When loading a csv file into an HBase table, some bad lines are dropped. How I can identify which lines are dropped?
A similar case is here. https://community.hortonworks.com/questions/73985/no-data-shown-in-hbase-after-importtsv.html
Running ImportTsv generates big log files, as mentioned here. https://community.hortonworks.com/articles/4942/import-csv-data-into-hbase-using-importtsv.html.
Maybe the log file can help me but I do not know where those log files are. I expect they are in hadoop storage, rather than linux local storage. So I look into the my hadoop path /app-logs/hdfs/logs/application_1557438882545_0077. The folder name "application_1557438882545_0077" is the mapreduce job id. There is one file inside this folder and the file name is name1.abc.local_45454_1562965335601. This file is not in a human-readable format.
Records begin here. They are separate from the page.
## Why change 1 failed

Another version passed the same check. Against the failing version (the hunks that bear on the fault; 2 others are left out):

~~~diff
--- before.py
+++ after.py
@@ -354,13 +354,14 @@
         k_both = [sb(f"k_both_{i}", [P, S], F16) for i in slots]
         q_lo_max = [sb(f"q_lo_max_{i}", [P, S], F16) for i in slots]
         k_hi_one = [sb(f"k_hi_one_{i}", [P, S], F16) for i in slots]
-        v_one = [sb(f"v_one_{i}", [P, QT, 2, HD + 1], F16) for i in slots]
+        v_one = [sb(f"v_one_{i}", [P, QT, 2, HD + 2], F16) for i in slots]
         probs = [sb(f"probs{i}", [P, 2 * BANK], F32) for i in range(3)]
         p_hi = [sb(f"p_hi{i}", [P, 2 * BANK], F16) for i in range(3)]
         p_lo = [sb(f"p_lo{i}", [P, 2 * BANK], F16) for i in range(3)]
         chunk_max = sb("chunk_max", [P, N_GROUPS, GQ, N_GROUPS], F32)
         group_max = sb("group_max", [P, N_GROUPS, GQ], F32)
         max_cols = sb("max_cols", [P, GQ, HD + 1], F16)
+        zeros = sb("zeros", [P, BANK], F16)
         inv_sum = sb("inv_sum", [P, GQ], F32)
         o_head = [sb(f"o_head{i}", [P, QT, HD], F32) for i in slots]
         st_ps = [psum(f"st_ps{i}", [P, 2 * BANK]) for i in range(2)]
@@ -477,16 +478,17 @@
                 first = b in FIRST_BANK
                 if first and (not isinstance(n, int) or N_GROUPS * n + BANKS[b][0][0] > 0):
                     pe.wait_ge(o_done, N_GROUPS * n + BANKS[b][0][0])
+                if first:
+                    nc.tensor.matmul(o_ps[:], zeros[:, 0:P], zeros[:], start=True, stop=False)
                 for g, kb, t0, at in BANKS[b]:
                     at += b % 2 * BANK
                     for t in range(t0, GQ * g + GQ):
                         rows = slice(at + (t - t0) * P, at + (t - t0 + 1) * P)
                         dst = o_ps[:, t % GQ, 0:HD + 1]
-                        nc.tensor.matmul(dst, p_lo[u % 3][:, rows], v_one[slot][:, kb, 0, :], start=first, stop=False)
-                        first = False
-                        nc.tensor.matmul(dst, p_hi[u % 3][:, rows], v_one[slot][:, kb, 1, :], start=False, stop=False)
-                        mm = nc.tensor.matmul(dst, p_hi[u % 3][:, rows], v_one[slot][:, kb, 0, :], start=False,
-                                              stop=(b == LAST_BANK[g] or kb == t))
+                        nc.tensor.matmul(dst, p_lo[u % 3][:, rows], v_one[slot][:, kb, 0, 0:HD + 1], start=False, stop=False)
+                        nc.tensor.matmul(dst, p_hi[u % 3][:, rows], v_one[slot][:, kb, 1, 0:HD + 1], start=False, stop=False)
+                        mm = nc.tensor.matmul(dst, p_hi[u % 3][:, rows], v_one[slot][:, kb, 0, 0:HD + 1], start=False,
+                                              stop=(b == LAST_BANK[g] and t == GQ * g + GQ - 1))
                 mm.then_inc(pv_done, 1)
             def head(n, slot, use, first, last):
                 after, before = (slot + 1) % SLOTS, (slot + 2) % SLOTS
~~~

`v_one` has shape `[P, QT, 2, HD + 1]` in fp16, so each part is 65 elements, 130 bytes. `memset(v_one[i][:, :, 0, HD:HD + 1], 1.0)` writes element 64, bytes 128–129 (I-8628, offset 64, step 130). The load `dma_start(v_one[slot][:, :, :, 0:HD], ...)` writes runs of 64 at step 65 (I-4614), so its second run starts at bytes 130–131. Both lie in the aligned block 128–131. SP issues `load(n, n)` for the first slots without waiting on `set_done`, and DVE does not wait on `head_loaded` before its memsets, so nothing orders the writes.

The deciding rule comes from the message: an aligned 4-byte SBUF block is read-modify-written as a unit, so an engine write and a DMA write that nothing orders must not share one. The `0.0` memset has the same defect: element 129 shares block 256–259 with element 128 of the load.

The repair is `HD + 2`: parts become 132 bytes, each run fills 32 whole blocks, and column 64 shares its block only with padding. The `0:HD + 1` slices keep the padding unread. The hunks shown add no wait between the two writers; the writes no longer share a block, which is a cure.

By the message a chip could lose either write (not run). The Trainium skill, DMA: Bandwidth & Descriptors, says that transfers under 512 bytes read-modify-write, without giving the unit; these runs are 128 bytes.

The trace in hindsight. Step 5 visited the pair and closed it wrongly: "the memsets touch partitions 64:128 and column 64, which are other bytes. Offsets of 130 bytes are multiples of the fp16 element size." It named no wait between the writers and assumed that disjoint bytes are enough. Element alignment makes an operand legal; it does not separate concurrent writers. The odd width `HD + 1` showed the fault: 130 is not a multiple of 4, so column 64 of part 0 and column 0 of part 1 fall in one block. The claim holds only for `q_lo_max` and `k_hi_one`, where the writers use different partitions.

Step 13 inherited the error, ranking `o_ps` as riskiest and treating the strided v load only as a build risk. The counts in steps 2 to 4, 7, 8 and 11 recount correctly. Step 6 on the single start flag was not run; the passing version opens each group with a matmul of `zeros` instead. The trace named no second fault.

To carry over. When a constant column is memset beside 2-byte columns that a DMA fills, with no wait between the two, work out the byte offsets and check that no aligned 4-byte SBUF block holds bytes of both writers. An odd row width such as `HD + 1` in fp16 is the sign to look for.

If you inspect the Mapper log files, you should be able to find mention of an unparseable row when one is processed. You may have to increase the log level from INFO to DEBUG.
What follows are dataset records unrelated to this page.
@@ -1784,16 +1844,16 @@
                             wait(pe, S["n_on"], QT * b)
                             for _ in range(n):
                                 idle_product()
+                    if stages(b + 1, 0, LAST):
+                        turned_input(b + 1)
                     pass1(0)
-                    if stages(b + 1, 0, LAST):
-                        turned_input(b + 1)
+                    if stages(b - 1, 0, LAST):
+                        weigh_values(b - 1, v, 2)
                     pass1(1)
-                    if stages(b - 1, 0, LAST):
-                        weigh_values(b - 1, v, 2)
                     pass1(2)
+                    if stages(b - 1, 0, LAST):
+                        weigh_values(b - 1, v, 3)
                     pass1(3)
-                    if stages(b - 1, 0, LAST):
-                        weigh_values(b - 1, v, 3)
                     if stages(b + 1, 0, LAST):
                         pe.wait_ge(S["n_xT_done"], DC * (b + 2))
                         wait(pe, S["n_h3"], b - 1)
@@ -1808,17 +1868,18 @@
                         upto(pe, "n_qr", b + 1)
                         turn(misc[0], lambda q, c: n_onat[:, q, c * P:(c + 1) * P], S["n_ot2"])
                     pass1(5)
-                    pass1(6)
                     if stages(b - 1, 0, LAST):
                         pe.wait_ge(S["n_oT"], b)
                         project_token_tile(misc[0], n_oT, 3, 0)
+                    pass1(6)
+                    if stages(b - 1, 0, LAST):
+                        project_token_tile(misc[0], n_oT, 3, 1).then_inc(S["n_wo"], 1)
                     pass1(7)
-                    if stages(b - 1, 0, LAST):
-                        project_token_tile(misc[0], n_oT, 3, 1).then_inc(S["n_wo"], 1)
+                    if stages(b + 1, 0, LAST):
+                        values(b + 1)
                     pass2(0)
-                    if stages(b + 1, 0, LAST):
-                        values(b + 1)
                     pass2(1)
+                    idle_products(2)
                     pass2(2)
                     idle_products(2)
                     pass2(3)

Each Mapper is assigned an InputSplit which will be a contiguous group of lines from the input files that you specified (e.g. fileA lines 50 through 200). You can also use this information to work backwards.
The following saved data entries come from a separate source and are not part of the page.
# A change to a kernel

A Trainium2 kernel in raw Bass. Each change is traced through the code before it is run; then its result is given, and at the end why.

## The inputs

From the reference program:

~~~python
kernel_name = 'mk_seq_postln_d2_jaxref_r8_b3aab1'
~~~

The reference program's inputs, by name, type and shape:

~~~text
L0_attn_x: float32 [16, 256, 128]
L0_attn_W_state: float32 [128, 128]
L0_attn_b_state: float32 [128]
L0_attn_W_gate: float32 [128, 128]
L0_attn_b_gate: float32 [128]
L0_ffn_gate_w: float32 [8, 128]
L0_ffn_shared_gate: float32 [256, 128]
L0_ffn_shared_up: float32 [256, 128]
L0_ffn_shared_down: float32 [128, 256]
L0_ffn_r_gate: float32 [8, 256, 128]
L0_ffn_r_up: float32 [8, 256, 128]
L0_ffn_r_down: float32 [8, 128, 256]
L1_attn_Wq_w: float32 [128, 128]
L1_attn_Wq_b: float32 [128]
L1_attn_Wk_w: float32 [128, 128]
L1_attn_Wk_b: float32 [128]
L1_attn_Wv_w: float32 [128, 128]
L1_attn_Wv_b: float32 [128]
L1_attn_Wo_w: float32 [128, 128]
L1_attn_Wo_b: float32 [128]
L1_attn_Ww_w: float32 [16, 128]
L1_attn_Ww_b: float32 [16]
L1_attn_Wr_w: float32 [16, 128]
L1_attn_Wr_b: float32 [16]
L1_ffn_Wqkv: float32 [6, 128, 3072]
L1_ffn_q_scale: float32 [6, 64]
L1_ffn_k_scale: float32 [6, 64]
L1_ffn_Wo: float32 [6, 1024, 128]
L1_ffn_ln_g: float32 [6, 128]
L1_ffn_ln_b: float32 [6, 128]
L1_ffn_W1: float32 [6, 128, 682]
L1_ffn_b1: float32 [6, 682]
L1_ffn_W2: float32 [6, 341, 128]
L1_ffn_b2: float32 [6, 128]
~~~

Thanks for the reply. Where can I find those mapper log files? I tried the job tracker UI (port 8088) via the Ambari link "Yarn - ResourceManagerUI", but could not find any log record. I did locate the map reduce jo/application id. On the "logs" tab for this job, I picked the only one attempt "appattempt_1557438882545_0078_00001", then I got the message "No container data available!"
By the way, on the Job Tracker UI page for this job, I saw a link to "Log", but that log page does not look like a mapper log, it contains sections for different log types, such as directory info, launch_container.sh, … , stderr, stdout, and syslog.
In addition, on the Ambari - YARN - Configs - Advance page, the "Enable Log Aggregation" is set to be enabled.